Thanks for that. Yeah I really hope so. Sooner rather than later. I just am filled with regret because I know it's my fault that this happened. If only I controlled my emotions better etc, maybe this would not happen (the way it did). But I can't go back in time, I just have to live with it.

Original post by iKiss.
Kill her


No.
Original post by believeteam22
I'm glad then. I am trying to move forward, I really am. Definitely. I have learned from all my mistakes over the last few years with this girl so I am not making any of those mistakes with any of the girls in my life now.

No more needy, clingy, obsessed, childish, jealous etc. I wish just I could do all this with the girl. Anyway I have learned a lot.


Stop wishing to do it with her, it won't happen. These constant wishes and desires based around this girl will only continue your issue of stagnancy. I know you can't really stop it, but i think saying it overtly only shows how much your really want to move on from the situation.

If she the girl that put you through so much texted you tonight, would you respond?
Original post by tailred
Stop wishing to do it with her, it won't happen. These constant wishes and desires based around this girl will only continue your issue of stagnancy. I know you can't really stop it, but i think saying it overtly only shows how much your really want to move on from the situation.

If she the girl that put you through so much texted you tonight, would you respond?


But it's normal, right? But it will reduce over time and I hope these thoughts stop.

To be honest, I would not respond. Not for a few days at least. It depends on what exactly she said. But I don't think I would respond. Her last message to me really hit me hard and I can't forget it so quickly. But she will never ever message me so no need to think about it anymore.

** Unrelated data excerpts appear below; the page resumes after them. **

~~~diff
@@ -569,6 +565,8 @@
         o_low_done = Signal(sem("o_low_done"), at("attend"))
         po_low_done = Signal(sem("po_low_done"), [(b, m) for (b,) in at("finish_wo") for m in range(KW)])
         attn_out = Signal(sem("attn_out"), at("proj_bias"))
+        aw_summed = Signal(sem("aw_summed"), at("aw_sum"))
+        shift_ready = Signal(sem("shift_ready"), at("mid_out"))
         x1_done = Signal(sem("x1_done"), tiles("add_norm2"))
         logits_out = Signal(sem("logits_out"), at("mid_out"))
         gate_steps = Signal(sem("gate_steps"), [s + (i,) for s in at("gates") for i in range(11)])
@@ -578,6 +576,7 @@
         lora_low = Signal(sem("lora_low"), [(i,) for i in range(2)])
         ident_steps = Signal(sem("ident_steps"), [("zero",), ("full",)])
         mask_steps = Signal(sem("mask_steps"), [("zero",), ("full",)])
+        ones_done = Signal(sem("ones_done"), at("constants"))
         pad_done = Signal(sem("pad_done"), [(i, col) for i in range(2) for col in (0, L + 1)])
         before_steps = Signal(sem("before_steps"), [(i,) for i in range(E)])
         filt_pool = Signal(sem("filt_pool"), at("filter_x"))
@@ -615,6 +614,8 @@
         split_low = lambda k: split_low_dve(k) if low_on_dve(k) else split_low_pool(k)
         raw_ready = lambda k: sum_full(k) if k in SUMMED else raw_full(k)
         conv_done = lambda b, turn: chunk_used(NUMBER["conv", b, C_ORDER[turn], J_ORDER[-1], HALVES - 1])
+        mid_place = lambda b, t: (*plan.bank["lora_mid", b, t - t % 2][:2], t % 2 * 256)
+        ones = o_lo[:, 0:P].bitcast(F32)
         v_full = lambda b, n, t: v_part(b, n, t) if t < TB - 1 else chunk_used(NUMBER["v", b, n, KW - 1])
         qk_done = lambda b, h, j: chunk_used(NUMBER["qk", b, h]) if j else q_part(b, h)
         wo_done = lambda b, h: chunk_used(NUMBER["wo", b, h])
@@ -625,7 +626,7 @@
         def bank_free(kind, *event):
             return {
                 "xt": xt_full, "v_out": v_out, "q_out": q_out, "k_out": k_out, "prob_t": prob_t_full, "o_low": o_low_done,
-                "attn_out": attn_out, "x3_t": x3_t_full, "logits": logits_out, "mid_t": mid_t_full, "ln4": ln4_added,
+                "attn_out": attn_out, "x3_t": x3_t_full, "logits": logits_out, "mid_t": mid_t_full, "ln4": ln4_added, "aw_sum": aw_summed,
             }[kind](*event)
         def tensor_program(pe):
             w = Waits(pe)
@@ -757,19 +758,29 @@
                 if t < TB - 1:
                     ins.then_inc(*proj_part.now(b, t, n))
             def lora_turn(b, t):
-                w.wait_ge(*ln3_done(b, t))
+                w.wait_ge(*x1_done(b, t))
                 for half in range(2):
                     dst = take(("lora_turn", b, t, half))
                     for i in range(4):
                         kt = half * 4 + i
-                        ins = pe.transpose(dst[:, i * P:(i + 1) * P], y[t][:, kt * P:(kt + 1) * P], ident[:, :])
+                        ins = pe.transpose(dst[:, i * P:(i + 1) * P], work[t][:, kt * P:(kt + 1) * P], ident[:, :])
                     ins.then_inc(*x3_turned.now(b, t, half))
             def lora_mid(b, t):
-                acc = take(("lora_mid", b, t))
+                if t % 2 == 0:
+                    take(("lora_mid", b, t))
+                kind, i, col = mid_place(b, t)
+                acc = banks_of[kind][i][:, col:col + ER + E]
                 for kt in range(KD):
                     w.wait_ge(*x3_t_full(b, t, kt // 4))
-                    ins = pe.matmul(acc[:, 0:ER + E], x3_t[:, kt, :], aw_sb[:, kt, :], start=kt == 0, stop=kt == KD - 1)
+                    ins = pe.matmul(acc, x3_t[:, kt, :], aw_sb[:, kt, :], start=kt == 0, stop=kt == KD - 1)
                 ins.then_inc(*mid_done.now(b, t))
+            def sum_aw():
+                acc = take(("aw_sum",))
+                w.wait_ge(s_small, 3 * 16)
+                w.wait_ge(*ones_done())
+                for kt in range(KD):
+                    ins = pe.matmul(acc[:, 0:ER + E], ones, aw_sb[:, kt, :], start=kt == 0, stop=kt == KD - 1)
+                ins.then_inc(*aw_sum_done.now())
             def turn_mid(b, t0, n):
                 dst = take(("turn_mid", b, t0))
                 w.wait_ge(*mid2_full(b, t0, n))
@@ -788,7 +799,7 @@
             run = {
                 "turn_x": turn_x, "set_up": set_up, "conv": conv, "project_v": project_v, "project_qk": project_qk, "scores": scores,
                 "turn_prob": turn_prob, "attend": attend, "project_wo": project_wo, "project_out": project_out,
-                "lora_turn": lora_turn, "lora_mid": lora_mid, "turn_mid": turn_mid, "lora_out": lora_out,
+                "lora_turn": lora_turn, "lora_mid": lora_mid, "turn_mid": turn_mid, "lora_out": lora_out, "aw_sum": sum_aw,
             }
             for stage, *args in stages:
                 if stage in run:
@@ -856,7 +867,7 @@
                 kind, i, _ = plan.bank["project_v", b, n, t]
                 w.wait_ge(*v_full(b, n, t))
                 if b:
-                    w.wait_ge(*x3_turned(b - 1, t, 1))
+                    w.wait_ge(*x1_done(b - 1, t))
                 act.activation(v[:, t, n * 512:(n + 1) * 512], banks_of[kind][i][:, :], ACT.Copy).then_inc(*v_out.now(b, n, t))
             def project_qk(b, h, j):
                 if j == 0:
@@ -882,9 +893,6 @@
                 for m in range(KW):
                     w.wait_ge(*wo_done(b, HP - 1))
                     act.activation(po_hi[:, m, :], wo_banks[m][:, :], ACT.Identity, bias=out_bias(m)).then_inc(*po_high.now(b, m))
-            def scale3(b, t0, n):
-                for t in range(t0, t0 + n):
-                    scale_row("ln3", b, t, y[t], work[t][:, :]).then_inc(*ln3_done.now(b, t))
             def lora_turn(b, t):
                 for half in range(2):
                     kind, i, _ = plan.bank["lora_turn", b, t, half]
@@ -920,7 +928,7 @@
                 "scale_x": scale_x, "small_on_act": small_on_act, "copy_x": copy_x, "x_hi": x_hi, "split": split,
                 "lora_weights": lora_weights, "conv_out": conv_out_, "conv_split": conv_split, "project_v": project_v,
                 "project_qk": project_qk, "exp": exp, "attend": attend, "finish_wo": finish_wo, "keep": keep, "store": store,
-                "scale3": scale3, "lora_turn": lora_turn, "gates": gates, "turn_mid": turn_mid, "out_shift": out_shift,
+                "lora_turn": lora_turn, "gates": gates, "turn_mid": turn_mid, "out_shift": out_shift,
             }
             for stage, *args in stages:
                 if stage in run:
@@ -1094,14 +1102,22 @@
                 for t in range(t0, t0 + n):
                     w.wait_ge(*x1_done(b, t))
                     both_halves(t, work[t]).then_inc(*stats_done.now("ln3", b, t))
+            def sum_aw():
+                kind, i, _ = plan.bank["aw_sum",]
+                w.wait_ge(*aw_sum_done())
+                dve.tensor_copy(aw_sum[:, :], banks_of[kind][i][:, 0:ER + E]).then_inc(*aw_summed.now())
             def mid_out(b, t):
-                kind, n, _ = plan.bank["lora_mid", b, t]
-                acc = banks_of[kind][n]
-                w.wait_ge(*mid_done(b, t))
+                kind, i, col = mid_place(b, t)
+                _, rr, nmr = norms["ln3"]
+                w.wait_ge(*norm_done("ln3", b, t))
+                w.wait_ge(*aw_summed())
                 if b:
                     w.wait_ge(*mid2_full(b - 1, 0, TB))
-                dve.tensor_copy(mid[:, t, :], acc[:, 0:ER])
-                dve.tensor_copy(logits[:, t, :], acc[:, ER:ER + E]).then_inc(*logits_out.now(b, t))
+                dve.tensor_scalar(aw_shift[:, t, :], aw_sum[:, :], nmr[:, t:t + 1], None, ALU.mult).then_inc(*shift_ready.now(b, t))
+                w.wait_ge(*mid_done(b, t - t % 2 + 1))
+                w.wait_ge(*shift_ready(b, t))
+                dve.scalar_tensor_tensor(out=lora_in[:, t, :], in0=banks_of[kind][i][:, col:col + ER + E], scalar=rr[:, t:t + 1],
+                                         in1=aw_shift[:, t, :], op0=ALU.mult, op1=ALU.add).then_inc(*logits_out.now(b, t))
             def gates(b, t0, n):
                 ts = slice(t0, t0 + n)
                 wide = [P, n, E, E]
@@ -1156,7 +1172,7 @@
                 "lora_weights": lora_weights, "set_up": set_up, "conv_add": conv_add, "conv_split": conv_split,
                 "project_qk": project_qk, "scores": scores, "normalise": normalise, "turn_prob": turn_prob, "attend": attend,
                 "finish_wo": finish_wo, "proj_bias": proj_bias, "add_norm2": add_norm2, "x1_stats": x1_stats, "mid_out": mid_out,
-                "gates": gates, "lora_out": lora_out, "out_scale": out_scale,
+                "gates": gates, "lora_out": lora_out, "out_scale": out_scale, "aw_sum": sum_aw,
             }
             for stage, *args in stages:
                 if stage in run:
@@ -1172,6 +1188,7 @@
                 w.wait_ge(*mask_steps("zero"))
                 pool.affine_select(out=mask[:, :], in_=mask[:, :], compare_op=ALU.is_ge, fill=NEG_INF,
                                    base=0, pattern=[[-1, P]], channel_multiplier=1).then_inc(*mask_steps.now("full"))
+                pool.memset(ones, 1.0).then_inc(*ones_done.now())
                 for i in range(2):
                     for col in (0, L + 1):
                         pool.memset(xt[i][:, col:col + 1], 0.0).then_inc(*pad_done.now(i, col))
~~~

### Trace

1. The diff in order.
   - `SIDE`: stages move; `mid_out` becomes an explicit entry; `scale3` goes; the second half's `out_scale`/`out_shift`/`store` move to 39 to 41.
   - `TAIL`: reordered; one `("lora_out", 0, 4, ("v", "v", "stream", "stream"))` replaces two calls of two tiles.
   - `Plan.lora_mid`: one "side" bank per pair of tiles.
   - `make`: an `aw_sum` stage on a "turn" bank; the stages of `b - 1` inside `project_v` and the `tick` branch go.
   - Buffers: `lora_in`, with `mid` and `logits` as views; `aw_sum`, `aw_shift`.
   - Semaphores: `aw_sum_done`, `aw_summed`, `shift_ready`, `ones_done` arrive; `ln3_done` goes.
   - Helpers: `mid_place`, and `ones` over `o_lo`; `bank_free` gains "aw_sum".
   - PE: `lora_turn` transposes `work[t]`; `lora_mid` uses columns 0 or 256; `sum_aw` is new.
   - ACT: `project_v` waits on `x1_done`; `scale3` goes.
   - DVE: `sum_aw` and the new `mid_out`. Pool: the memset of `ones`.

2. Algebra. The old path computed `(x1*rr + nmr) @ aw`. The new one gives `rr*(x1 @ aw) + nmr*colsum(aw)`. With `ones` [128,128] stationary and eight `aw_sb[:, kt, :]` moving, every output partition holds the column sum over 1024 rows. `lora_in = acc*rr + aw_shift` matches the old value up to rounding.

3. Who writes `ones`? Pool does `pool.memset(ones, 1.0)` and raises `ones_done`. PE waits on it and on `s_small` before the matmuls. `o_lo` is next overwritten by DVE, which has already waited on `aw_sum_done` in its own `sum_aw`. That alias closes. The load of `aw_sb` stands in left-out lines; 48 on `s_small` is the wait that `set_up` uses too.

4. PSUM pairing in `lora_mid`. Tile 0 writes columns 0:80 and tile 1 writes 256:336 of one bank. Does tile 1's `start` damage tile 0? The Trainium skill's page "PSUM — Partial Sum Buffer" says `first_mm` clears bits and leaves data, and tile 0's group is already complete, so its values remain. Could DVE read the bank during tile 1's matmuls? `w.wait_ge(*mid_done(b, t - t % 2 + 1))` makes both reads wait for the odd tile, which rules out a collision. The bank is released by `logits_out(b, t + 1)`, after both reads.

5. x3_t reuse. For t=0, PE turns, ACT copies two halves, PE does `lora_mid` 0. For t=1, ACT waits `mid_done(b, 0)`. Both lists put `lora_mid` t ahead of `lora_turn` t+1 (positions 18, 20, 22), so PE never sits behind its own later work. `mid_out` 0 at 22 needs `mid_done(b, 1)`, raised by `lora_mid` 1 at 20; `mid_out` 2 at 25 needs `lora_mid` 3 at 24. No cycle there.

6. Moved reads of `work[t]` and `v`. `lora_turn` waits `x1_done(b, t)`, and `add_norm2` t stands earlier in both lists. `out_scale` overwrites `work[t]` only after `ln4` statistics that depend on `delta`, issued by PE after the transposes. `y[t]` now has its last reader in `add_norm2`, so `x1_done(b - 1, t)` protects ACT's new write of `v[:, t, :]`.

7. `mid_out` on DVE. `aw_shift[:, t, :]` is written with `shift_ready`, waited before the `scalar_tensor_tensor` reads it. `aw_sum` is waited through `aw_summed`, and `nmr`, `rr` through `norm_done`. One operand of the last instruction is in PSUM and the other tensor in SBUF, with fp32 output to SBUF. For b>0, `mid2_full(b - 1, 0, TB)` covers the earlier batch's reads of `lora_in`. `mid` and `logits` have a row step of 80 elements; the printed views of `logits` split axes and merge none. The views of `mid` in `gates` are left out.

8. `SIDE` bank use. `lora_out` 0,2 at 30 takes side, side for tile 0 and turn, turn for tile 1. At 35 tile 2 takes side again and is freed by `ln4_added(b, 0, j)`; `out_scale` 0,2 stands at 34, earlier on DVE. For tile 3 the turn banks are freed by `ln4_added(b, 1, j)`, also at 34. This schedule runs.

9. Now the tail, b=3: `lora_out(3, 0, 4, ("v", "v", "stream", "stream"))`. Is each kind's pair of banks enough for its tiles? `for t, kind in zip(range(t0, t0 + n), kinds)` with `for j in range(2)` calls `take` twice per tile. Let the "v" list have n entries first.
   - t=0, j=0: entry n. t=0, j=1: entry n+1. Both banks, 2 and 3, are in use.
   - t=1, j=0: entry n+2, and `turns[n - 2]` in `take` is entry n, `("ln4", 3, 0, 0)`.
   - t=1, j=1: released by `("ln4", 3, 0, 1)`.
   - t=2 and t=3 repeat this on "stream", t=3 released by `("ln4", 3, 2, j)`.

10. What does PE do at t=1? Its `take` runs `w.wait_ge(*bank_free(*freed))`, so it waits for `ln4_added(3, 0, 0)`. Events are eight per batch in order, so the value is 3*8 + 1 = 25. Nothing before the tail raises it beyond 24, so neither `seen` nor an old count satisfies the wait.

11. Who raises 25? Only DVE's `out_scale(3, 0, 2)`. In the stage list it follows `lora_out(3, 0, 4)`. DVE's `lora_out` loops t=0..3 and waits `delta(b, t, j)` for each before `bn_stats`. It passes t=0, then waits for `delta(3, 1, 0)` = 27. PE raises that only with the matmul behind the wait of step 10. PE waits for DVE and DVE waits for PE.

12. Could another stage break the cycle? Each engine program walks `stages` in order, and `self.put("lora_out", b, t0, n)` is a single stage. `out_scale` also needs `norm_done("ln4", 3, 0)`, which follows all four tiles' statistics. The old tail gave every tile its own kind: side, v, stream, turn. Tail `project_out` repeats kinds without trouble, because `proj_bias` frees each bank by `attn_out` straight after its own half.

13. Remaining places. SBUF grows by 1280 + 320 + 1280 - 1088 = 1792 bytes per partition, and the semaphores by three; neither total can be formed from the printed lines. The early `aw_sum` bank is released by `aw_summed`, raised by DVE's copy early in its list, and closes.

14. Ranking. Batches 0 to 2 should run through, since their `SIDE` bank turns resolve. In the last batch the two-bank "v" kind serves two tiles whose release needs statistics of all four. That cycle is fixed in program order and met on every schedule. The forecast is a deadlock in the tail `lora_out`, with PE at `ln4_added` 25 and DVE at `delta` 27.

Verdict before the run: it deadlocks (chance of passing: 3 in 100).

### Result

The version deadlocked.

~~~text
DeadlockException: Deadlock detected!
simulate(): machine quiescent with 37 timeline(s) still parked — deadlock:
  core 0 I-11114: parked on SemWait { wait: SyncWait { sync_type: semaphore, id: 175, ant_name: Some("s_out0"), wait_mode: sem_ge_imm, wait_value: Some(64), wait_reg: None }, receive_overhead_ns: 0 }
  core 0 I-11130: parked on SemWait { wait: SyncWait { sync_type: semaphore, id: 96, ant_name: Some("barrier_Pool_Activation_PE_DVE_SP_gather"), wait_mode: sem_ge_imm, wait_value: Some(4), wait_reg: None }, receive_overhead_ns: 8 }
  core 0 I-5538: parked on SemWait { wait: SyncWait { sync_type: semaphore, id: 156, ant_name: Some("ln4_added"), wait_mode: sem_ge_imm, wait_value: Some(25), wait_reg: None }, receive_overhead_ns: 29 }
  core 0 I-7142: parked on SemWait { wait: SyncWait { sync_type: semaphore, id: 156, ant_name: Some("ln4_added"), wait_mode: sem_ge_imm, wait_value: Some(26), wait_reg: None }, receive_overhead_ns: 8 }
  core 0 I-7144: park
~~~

I just went through my phone today, deleting every note with her name on it, deleted every pic of her, any photos relating to her, anything reminding me of her.

I also have a problem with music. I have like 200 songs on my iphone and more than 3/4 of them I have been listening to during the past 2.5yrs and so many of them bring back memories of her, it's a weird thing but I can related a song/ or even the lyrics to a particular moment, memory or a place and it makes me sad to be honest. I guess I need to completely do an overhaul on the songs from my phone.